Een EESV kan op verschillende manieren worden gefinancierd. Vindt financiering plaats door middel van inbreng, dan geldt hetgeen ook voor personenvennootschappen geldt. Zuivere inbreng in contanten of in natura is onbelastbaar. Ook voor wat betreft het recht op aftrek van voorbelasting bestaat er een analogie. Onder omstandigheden kan zich evenwel een integratieheffing voordoen. Dit is het geval, indien een lid van een EESV de goederen die hij inbrengt, in eigen bedrijf heeft vervaardigd of ,onder ter beschikkingstelling van stoffen, heeft doen vervaardigen, terwijl hij geen (volledig) recht op aftrek van voorbelasting bezit. Strikt genomen zijn de bedrijfsdoeleinden van het EESV andere dan die van de leden. De tekst van art. 3 lid 3 onderdeel b en art. 3 lid 9 Wet OB vereist echter niet dat het goed voor zijn bedrijfsdoeleinden wordt gebruikt. Voldoende is dat de goederen (in casu: het pand) door de ondernemer voor bedrijfsdoeleinden worden bestemd. Vanwege het ondersteunende karakter dat het EESV heeft, kan mogelijk betoogd worden, dat de bedrijfsdoeleinden van het EESV dezelfde bedrijfsdoeleinden zijn als die van de leden. In dat geval kan zich vanwege de inbreng een integratieheffing voordoen.

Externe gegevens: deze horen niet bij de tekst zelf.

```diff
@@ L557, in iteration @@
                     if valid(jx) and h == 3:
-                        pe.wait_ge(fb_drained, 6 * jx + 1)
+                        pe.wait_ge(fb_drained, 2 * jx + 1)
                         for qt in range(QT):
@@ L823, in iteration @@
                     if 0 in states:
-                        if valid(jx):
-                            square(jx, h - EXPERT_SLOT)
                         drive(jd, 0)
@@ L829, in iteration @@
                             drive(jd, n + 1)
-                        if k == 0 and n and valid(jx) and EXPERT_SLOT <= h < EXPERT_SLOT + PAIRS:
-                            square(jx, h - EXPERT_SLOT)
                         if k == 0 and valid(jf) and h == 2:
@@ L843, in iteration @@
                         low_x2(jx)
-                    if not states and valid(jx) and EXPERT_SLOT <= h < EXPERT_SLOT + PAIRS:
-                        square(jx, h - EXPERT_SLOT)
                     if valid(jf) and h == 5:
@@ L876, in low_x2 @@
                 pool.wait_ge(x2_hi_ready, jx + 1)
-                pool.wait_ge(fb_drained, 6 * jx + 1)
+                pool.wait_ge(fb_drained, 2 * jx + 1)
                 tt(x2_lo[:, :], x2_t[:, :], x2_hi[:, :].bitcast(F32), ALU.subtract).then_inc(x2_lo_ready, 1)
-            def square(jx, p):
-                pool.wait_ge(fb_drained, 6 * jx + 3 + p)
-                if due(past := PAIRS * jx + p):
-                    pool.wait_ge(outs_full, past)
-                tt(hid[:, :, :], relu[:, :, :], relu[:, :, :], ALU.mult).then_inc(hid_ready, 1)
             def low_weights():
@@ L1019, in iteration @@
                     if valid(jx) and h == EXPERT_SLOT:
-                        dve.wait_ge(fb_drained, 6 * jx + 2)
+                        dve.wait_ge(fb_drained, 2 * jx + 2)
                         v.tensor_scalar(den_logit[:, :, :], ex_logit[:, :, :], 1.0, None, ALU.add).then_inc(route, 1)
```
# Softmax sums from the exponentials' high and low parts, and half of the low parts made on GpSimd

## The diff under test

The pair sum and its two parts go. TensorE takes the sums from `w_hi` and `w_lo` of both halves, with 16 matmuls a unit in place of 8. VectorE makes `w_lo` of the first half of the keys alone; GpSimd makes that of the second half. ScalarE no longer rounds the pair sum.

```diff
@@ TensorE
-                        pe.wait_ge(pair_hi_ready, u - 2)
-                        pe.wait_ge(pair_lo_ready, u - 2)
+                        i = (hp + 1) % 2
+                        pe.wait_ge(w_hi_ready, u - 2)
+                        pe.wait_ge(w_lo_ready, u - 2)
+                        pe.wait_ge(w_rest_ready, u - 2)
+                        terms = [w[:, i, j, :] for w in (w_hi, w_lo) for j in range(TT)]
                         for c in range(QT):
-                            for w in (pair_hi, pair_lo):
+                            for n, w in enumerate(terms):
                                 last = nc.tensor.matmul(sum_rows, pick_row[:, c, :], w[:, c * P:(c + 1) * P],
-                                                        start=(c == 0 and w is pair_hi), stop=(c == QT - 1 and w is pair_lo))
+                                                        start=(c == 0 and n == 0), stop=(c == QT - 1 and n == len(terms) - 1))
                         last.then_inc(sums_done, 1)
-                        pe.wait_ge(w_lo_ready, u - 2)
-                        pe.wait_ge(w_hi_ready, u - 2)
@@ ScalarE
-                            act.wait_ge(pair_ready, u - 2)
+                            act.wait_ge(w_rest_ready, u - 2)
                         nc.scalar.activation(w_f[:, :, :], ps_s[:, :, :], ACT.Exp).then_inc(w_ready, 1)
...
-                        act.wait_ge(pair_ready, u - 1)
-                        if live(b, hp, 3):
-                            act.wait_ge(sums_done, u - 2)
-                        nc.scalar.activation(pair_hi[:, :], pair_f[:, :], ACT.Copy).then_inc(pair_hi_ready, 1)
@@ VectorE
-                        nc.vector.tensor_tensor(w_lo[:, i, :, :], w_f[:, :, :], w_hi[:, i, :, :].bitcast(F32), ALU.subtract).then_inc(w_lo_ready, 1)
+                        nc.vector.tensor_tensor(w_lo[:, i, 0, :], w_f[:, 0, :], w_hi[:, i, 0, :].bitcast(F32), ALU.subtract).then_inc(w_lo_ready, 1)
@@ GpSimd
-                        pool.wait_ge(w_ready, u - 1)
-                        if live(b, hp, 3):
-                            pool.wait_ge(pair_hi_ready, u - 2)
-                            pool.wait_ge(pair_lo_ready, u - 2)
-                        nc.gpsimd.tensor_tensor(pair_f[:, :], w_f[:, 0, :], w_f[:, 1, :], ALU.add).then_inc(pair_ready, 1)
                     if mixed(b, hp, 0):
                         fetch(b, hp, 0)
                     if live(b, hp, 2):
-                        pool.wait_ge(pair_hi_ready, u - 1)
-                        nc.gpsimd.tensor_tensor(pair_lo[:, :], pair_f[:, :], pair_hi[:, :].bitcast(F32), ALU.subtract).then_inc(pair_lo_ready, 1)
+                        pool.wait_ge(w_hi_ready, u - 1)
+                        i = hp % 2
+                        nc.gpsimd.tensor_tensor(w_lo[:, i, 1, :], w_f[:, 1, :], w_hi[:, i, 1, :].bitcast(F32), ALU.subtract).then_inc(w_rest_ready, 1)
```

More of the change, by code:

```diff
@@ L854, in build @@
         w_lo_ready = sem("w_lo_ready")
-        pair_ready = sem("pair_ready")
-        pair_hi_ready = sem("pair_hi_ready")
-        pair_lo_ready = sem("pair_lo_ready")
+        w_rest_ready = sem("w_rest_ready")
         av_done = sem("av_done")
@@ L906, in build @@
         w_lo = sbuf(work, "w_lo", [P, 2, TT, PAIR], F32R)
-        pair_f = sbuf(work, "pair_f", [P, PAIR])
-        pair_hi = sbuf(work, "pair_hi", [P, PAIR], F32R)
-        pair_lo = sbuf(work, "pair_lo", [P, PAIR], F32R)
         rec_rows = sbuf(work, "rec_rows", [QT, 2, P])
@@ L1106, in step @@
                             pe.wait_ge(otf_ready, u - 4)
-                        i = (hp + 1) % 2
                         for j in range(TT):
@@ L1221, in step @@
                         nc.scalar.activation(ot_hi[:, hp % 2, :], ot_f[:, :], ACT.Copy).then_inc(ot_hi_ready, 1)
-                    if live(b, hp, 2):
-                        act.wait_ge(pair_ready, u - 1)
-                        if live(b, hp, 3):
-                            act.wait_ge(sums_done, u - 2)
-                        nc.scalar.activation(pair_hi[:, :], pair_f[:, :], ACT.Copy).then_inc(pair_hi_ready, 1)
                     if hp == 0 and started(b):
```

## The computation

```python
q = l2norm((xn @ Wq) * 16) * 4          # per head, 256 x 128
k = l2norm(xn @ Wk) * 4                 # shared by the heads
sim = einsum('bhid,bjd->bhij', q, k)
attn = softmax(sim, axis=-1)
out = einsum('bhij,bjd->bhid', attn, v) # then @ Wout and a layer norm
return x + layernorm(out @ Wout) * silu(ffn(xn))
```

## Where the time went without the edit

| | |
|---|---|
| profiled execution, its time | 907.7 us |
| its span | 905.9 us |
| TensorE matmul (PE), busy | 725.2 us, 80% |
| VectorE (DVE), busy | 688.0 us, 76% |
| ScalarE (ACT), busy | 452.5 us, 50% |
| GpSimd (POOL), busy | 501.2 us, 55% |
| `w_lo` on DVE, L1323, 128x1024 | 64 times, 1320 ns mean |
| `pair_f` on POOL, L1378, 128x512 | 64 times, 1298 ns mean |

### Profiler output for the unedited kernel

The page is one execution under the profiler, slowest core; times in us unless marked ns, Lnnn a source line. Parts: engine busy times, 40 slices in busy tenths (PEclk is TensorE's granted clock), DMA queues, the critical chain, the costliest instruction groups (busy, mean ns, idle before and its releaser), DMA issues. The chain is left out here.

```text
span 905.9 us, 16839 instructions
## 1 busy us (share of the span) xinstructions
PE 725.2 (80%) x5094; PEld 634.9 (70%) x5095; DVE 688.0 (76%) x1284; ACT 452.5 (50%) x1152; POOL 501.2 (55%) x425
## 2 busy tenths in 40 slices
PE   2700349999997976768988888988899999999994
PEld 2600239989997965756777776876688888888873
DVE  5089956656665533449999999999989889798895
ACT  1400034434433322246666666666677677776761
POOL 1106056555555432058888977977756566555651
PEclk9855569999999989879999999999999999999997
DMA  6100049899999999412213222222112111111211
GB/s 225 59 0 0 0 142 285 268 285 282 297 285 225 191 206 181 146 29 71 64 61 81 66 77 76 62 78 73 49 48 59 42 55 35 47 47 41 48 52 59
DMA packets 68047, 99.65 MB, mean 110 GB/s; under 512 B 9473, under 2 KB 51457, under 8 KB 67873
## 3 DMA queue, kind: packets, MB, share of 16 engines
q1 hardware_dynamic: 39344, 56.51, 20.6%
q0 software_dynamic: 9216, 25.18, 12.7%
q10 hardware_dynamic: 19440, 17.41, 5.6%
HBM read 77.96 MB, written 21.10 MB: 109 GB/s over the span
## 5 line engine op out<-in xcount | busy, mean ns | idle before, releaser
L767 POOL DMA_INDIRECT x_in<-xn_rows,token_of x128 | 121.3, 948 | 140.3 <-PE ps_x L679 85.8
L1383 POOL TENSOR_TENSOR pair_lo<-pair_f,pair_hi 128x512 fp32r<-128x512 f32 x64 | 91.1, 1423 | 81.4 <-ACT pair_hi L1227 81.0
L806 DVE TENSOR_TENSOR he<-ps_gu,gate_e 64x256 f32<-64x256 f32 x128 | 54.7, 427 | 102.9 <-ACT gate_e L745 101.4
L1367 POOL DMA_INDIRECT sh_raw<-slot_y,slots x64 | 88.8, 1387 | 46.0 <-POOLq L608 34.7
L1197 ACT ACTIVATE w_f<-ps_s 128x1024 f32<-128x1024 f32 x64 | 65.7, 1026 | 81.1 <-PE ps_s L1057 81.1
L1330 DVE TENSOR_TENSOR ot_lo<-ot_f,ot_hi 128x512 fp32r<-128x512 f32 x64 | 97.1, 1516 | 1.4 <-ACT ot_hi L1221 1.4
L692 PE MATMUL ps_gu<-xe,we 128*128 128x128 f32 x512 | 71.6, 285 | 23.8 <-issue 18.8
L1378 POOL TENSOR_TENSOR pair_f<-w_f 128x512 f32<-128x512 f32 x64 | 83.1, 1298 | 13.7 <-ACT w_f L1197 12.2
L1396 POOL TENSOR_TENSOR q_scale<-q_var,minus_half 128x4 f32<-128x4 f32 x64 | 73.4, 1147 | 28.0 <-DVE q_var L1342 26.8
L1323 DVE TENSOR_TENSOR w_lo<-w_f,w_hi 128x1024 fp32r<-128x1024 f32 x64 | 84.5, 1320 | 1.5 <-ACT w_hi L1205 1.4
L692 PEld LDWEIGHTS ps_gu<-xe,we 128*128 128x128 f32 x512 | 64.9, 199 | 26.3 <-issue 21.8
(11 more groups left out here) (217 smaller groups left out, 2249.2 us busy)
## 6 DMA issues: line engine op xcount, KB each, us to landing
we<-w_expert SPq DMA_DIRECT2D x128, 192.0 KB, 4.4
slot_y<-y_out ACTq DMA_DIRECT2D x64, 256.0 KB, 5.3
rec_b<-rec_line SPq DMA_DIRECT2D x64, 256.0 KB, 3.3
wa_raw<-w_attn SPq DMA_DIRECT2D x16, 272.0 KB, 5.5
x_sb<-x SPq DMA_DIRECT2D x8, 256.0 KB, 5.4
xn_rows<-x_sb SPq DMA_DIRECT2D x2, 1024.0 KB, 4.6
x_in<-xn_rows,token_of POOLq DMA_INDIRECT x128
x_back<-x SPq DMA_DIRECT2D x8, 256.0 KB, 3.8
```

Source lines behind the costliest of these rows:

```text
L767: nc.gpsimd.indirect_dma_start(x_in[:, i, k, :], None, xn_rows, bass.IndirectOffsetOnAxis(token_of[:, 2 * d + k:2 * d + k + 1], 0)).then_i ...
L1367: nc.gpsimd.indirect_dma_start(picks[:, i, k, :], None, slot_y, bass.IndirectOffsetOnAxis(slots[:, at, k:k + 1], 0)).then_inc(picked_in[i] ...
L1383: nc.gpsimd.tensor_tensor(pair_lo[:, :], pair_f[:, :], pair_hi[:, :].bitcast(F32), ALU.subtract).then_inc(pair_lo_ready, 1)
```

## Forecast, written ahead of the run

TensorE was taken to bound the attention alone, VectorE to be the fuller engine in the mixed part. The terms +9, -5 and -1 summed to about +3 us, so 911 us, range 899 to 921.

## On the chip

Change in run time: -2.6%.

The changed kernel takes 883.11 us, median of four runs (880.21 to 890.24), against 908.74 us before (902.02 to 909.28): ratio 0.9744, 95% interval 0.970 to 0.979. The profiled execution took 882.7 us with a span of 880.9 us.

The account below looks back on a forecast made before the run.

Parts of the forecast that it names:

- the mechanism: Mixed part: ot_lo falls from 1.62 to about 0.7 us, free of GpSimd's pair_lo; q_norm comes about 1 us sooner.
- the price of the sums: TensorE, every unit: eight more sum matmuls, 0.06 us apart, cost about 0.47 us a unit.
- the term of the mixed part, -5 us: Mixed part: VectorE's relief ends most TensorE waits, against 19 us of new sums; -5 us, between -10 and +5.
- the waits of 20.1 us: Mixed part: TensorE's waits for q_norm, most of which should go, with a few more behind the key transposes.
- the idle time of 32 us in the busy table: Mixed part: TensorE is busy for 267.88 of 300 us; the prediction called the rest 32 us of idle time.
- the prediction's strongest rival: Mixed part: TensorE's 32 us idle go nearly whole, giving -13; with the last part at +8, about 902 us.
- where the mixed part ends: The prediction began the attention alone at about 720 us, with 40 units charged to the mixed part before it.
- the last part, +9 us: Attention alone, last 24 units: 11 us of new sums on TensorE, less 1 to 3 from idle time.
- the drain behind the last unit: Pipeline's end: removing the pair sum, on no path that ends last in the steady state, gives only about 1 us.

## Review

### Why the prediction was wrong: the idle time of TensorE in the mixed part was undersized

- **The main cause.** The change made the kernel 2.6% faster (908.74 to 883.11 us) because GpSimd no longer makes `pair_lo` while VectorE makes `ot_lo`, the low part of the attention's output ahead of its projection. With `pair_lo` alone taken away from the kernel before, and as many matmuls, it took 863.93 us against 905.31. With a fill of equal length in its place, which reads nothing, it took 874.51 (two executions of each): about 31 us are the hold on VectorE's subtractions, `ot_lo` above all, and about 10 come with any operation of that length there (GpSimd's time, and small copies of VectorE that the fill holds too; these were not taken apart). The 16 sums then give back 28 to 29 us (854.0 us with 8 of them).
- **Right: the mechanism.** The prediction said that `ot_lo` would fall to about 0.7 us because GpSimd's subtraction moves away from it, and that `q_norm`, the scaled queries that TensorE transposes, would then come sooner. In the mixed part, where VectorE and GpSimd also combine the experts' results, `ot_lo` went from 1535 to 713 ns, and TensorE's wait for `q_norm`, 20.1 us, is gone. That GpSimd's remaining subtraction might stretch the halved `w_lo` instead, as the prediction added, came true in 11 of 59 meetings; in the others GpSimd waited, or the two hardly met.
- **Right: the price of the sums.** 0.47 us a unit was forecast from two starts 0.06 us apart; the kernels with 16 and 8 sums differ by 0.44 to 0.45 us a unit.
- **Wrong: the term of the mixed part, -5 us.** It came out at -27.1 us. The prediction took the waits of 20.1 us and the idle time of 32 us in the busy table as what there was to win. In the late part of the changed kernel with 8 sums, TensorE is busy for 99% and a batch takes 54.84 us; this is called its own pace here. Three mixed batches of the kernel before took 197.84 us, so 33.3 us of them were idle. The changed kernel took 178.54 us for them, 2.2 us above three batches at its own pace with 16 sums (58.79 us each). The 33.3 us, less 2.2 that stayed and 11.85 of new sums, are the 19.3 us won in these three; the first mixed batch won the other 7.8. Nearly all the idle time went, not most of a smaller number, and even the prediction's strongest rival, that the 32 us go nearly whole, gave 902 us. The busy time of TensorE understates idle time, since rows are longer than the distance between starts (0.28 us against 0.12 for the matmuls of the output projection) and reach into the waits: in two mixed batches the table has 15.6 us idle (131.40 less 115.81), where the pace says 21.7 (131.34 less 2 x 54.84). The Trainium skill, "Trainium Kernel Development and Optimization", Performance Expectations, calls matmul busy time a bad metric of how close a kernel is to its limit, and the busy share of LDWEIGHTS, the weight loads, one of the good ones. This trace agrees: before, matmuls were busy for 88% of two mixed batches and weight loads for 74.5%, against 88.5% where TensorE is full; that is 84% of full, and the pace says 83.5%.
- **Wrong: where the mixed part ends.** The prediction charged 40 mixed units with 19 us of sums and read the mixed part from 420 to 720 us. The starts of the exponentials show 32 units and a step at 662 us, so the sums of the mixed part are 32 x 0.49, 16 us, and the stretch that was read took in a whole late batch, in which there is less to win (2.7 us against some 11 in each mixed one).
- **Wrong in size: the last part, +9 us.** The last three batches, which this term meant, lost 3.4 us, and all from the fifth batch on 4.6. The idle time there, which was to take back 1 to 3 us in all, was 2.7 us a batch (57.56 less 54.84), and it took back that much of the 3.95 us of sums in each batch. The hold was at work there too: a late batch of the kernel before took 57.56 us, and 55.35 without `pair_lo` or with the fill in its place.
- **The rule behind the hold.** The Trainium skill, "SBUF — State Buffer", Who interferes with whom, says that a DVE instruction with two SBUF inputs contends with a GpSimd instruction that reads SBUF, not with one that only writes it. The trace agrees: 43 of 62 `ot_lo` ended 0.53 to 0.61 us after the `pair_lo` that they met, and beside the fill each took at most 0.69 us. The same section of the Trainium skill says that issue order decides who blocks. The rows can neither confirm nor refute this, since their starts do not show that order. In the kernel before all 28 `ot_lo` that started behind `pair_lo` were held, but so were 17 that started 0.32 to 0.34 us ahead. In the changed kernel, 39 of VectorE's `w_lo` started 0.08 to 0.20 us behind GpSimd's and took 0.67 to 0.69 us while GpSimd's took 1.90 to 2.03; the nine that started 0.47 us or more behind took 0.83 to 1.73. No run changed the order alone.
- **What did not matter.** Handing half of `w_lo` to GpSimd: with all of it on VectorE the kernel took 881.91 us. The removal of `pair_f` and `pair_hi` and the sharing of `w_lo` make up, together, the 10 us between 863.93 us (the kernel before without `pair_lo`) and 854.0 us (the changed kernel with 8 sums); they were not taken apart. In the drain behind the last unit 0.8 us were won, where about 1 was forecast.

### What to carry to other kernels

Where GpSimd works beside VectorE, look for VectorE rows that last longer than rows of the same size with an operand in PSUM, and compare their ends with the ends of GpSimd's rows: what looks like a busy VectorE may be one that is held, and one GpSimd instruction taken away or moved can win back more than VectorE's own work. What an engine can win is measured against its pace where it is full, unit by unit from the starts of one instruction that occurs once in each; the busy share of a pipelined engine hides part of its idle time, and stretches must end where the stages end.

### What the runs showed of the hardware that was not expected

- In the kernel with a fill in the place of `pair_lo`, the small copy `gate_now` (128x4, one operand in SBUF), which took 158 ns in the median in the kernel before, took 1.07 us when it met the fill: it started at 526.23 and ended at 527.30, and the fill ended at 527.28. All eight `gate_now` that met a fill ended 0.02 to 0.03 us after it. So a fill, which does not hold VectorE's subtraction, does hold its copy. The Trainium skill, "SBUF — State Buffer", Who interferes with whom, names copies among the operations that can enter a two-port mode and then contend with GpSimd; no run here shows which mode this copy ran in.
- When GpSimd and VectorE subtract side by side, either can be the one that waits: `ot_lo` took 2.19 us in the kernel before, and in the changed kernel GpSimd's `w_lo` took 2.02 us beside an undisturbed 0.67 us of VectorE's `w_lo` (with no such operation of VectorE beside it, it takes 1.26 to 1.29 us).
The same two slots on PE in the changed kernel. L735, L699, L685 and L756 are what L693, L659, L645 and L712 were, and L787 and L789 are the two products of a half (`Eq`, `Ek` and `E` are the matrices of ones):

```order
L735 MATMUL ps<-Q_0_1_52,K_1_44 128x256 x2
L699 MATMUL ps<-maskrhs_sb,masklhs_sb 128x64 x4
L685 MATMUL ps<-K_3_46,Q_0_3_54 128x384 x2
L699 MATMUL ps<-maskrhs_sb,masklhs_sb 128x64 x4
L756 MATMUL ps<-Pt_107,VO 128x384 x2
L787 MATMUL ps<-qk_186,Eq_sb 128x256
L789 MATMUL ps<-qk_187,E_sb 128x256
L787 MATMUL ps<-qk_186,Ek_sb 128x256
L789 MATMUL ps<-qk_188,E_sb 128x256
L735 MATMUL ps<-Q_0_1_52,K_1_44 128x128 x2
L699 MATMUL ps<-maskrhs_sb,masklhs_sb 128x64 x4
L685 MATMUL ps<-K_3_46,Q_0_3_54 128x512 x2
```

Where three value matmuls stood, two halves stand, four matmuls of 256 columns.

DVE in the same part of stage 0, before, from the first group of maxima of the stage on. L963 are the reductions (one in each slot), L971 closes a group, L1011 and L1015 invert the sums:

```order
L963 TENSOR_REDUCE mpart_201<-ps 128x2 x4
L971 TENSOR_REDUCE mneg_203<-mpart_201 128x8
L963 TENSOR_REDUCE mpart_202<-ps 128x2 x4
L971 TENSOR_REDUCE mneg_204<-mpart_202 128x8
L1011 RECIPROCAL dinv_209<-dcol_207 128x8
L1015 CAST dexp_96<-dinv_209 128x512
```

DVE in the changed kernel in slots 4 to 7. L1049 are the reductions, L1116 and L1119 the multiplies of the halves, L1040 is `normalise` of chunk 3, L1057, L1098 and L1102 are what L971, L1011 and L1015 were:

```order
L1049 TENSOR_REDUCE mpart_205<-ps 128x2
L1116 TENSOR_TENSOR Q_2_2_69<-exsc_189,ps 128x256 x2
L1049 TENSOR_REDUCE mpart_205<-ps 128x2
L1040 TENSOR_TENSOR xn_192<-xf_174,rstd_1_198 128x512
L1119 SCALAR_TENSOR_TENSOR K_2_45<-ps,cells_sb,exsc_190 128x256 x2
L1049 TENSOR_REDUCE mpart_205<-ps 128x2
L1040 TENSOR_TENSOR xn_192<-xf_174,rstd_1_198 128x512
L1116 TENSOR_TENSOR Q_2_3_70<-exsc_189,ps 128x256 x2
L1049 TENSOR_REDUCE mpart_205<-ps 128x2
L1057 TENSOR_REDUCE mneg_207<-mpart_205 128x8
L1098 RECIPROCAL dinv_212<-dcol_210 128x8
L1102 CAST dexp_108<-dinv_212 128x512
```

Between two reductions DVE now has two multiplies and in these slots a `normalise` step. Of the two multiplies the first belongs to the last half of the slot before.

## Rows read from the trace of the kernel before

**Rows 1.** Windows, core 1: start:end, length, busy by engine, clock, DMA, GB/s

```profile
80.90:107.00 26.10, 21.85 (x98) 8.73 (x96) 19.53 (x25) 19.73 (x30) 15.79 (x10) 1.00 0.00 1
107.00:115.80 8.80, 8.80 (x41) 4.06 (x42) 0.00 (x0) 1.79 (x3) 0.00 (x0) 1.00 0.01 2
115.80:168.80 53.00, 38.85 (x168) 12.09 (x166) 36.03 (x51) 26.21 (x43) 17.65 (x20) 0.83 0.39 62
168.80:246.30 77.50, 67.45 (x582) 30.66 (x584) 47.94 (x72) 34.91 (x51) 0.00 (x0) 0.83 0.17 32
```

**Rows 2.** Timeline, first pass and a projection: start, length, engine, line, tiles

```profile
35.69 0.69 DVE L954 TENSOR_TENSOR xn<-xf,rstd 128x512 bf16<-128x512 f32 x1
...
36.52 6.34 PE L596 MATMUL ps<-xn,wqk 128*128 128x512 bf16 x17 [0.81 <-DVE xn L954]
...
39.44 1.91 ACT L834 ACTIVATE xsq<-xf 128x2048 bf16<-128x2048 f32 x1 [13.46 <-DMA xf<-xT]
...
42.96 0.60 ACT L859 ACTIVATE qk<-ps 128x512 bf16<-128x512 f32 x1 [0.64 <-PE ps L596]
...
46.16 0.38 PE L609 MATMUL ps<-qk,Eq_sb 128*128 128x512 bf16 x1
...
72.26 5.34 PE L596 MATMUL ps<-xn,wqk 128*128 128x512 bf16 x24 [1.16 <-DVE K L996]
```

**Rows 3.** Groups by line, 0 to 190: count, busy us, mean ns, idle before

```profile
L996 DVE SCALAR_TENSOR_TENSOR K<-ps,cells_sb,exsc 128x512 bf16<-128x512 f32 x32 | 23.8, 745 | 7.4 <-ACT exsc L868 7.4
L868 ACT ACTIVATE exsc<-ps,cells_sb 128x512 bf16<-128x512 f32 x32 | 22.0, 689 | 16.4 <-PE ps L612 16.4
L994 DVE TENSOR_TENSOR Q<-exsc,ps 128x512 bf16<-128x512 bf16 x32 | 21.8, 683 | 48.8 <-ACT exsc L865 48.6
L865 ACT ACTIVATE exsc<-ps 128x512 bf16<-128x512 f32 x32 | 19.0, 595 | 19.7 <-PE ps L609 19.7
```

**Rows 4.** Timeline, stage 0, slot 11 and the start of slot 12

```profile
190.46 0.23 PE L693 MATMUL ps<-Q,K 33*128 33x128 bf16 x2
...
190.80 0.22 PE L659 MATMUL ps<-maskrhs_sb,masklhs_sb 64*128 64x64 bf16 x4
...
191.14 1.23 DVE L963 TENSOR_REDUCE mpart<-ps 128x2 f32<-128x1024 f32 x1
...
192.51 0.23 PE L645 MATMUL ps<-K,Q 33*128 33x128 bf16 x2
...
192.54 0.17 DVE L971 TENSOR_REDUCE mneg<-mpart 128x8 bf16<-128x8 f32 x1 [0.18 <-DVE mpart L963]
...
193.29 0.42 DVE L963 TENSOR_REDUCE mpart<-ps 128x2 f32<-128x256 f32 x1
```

Vindt financiering plaats door middel van contributiebetalingen, dan moet niet uit het oog worden verloren, dat een contributiebetaling al snel als de vergoeding voor een wederprestatie van het EESV is te beschouwen. Wanneer de contributiebetaling niet als een bezwarende titel is te beschouwen, maar het EESV verricht wel handelingen voor de leden, dan is mogelijk sprake van een met een levering of dienst onder bezwarende titel gelijkgestelde prestatie. Afgezien van de situatie waarin het EESV een goed om niet verstrekt aan een lid (hetgeen zich niet snel voor zal doen), zal echter sprake moeten zijn van het “bestemmen voor andere dan bedrijfsdoeleinden”. Aangezien het de functie van een EESV is de leden te ondersteunen, mag mijns inziens niet te snel worden aangenomen, dat een EESV, dat bijvoorbeeld om niet faciliteiten openstelt voor de leden, daarmee de betreffende goederen of diensten bestemt, respectievelijk verricht voor “andere dan bedrijfsdoeleinden”. Aan een met een levering of dienst onder bezwarende titel gelijkgestelde handeling zal dus niet snel worden toegekomen.
De heffing van btw ten aanzien van een EESV verloopt naar nationaal recht niet wezenlijk anders dan naar Europees recht. De problematiek is in grote mate te vergelijken met die van de personenvennootschappen.